# Welcome to the labs!

• Throughout the year, you’ll be putting your data science skills to work by completing the labs.
• You’ll learn how to program in the R programming language.
• The programming language used by actual data scientists.
• Your code will be written in RStudio which is an easy to use interface for coding using R.

# So let’s get started!

• The data for our first few labs comes from the Centers for Disease Control (CDC)
• The CDC is a federal institution that studies public health.
• Type these two commands into the your console:
data(cdc)
View(cdc)
• Describe the data that appeared after running View(cdc):
• Who is the information about?
• What sorts of information about them was collected?

# Data: Variables & Observations

• Data can be broken up into two parts.
1. Observations
2. Variables
• If need be, re-type the command you used to View your data. Then answer the following:
• How are our observations represented in our data?
• What does the first column tell us about our observations?
• How often did our first observation wear a seatbelt while riding in a car?

# Uncovering our Data’s Structure

• Now that we’ve looked at our data, let’s look at how RStudio is organized.
• RStudio’s main window is composed of four panes
• Find the pane that has a tab titled Environment and click on the tab.
• This pane contains a list of everything that’s currently available for R to use.
• Notice that R knows we have our cdc data loaded.
• How many students are in our cdc data set?
• How many variables were measured for each student?

# Type the following commands into the console

dim(cdc)
nrow(cdc)
ncol(cdc)
names(cdc)
• Which of these functions tell us the number of observations in our data?
• Which of these functions tell us the number of variables?

# First Steps

• Typing commands into the console is your first step into the larger world of programming or coding (terms which are often used interchangeably).
• Coding is all about learning how to send instructions to your computer.
• We call the way we speak to the coding language, syntax.
• Capitalization, spelling and punctuation are REALLY important.

# Syntax matters

• Run the following commands and write down what happens after each.

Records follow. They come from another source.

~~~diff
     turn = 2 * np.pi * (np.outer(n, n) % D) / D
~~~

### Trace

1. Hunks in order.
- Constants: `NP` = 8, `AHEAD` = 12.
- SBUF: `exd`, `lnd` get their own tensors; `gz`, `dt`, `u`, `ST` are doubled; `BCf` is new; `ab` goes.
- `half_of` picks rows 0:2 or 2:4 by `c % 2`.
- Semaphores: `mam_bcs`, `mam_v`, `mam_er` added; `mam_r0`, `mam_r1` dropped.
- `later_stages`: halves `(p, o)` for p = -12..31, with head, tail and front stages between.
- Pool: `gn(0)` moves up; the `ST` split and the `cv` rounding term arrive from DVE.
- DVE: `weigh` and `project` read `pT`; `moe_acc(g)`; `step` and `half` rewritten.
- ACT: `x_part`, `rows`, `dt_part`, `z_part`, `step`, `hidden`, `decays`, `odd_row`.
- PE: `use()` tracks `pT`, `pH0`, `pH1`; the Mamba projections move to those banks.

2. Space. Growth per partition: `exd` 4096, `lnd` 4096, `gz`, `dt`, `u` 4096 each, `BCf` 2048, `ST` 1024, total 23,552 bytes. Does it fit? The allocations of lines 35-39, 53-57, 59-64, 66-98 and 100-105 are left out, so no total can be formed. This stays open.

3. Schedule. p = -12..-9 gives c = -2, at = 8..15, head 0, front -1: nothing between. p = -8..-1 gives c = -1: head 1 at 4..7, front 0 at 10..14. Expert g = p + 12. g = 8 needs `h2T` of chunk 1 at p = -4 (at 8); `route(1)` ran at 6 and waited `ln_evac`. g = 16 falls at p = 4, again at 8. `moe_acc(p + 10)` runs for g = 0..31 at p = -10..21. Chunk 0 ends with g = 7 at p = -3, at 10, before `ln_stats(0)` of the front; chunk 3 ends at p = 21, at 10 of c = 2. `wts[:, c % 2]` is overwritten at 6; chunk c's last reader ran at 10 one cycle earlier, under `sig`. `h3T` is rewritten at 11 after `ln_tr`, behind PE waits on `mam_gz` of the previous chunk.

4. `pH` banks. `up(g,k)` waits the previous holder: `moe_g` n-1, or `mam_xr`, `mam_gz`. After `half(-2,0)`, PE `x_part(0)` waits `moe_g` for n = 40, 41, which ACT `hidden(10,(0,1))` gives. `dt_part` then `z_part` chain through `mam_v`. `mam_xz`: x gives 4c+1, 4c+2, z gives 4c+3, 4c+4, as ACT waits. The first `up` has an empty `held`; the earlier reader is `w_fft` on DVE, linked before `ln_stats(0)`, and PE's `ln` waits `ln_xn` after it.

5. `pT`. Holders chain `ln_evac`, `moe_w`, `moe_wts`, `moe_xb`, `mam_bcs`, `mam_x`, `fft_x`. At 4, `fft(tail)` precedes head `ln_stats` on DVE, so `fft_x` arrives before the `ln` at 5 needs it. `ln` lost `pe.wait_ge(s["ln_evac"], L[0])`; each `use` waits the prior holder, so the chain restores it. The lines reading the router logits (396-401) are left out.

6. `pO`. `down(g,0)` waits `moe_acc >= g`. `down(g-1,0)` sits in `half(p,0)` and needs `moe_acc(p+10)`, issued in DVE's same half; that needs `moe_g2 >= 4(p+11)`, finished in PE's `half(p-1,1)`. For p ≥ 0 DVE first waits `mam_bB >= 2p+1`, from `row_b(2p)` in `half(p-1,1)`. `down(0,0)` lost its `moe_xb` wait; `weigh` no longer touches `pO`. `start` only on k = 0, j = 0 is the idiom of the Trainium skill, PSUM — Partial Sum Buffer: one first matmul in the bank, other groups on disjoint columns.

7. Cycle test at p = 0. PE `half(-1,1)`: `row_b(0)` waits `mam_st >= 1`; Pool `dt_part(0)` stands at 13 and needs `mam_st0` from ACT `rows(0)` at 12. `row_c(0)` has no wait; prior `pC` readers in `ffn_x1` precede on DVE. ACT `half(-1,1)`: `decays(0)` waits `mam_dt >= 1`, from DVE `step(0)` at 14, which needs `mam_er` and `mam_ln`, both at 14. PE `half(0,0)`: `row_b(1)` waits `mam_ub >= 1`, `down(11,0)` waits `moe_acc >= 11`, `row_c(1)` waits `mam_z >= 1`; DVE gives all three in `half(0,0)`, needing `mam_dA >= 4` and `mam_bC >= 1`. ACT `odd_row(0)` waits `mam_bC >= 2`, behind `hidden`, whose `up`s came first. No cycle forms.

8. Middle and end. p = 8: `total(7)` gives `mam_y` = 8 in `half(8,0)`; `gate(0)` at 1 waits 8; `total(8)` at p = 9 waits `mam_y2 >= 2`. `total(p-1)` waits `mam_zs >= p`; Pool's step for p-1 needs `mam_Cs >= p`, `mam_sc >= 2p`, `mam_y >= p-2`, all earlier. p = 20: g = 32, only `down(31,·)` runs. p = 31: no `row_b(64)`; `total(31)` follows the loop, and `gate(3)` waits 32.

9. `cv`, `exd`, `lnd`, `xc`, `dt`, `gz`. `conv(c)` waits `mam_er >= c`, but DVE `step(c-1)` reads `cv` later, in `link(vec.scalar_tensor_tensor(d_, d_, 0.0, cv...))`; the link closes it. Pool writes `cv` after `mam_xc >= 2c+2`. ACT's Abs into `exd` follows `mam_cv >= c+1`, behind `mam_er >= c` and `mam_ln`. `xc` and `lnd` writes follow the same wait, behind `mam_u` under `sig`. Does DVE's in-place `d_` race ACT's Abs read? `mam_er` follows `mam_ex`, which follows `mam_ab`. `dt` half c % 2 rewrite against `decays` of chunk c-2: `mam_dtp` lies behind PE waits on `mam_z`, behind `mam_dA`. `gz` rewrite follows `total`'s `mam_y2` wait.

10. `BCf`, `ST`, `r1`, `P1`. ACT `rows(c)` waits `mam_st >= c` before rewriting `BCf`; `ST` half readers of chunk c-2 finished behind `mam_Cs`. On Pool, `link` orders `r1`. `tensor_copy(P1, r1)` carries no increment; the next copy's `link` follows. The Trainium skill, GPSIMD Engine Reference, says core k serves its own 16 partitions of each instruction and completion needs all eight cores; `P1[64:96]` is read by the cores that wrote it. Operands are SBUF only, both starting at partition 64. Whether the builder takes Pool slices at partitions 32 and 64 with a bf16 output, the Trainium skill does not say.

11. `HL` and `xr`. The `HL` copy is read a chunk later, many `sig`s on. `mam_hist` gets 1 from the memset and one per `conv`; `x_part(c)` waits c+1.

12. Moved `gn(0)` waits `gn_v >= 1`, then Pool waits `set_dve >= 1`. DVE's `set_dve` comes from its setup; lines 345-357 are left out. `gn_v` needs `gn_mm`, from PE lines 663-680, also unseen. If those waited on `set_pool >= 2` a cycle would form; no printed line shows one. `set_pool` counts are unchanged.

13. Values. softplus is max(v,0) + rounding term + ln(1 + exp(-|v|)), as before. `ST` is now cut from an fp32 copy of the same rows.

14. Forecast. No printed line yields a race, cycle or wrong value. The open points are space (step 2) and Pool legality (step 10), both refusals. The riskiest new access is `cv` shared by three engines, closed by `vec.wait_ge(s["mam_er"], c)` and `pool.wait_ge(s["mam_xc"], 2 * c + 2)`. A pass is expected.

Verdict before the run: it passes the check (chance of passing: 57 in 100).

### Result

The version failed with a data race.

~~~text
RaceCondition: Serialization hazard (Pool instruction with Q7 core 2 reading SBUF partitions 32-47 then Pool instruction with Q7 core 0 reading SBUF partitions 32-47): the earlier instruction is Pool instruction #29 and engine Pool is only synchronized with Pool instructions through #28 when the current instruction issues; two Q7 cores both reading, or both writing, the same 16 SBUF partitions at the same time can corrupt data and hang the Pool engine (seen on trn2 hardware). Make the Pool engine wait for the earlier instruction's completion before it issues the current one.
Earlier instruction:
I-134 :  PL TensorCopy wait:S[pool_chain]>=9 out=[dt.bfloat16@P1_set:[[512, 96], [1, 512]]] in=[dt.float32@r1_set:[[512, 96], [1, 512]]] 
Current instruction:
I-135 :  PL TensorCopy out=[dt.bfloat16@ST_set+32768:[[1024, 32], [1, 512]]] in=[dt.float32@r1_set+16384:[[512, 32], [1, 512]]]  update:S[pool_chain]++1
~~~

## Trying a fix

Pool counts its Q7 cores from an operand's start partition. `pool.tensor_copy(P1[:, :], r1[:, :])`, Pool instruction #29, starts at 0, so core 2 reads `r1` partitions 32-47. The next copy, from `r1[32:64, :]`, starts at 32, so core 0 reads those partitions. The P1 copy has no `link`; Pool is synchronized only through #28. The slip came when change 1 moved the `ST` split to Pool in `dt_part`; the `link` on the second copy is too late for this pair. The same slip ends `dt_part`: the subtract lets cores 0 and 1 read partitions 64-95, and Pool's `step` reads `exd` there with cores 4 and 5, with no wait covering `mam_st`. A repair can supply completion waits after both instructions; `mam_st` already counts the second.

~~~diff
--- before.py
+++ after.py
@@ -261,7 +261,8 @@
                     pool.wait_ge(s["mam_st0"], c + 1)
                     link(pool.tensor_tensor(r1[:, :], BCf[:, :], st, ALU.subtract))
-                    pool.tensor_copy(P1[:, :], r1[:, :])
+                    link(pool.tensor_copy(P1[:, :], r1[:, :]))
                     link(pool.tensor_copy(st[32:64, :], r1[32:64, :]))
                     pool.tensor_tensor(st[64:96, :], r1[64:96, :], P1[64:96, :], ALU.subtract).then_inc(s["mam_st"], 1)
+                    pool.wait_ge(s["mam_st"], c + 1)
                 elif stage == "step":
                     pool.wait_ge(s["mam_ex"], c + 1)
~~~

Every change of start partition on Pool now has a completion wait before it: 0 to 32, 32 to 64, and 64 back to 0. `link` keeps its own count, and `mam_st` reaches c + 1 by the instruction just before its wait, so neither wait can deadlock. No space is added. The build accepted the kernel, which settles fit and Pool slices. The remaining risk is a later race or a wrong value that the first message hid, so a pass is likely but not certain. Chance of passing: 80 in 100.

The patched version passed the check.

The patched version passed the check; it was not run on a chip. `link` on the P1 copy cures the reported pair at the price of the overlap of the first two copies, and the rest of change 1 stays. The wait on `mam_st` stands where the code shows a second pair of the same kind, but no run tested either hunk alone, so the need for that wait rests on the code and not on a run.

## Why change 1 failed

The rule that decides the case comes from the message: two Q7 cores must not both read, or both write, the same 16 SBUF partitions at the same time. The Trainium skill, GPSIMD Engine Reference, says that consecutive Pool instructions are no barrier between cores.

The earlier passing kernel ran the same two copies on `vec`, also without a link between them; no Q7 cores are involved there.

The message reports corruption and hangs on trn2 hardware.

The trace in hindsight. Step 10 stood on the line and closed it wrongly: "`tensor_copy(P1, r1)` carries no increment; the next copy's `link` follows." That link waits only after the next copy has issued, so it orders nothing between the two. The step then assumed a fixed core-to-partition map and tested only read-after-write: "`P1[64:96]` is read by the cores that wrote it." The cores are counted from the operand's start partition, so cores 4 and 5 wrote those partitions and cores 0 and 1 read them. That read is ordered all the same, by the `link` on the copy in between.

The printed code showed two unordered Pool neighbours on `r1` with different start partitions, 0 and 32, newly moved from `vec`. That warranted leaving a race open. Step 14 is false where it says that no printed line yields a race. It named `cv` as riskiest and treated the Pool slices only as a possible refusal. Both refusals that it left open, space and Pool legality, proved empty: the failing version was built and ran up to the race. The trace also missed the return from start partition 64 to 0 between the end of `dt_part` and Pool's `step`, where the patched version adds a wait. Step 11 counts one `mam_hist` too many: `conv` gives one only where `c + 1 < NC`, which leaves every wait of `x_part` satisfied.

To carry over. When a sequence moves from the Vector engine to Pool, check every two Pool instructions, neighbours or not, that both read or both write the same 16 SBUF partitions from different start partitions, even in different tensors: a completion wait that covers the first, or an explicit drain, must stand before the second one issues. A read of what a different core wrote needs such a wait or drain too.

Which does R understand?
Names(cdc)
NAMES(cdc)
names(cdc)
names(CDC)

# R’s most important syntax

function (y~x, data = ____ )
• Search through the different panes. Find and then click on the Plots tab.
• To get back to the slides, find and then click on the Viewer tab.

# Syntax in action

function (y~x, data = ____ )
• Which one of these plots would be useful for answering the question: Is it unusual for students in the CDC dataset to be taller than 1.8 meters?
histogram(~height, data = cdc)
bargraph(~drive_text, data = cdc)
xyplot(weight~height, data = cdc)
• Do you think it’s unusual for students in the data to be taller than 1.8 meters? Why or why not?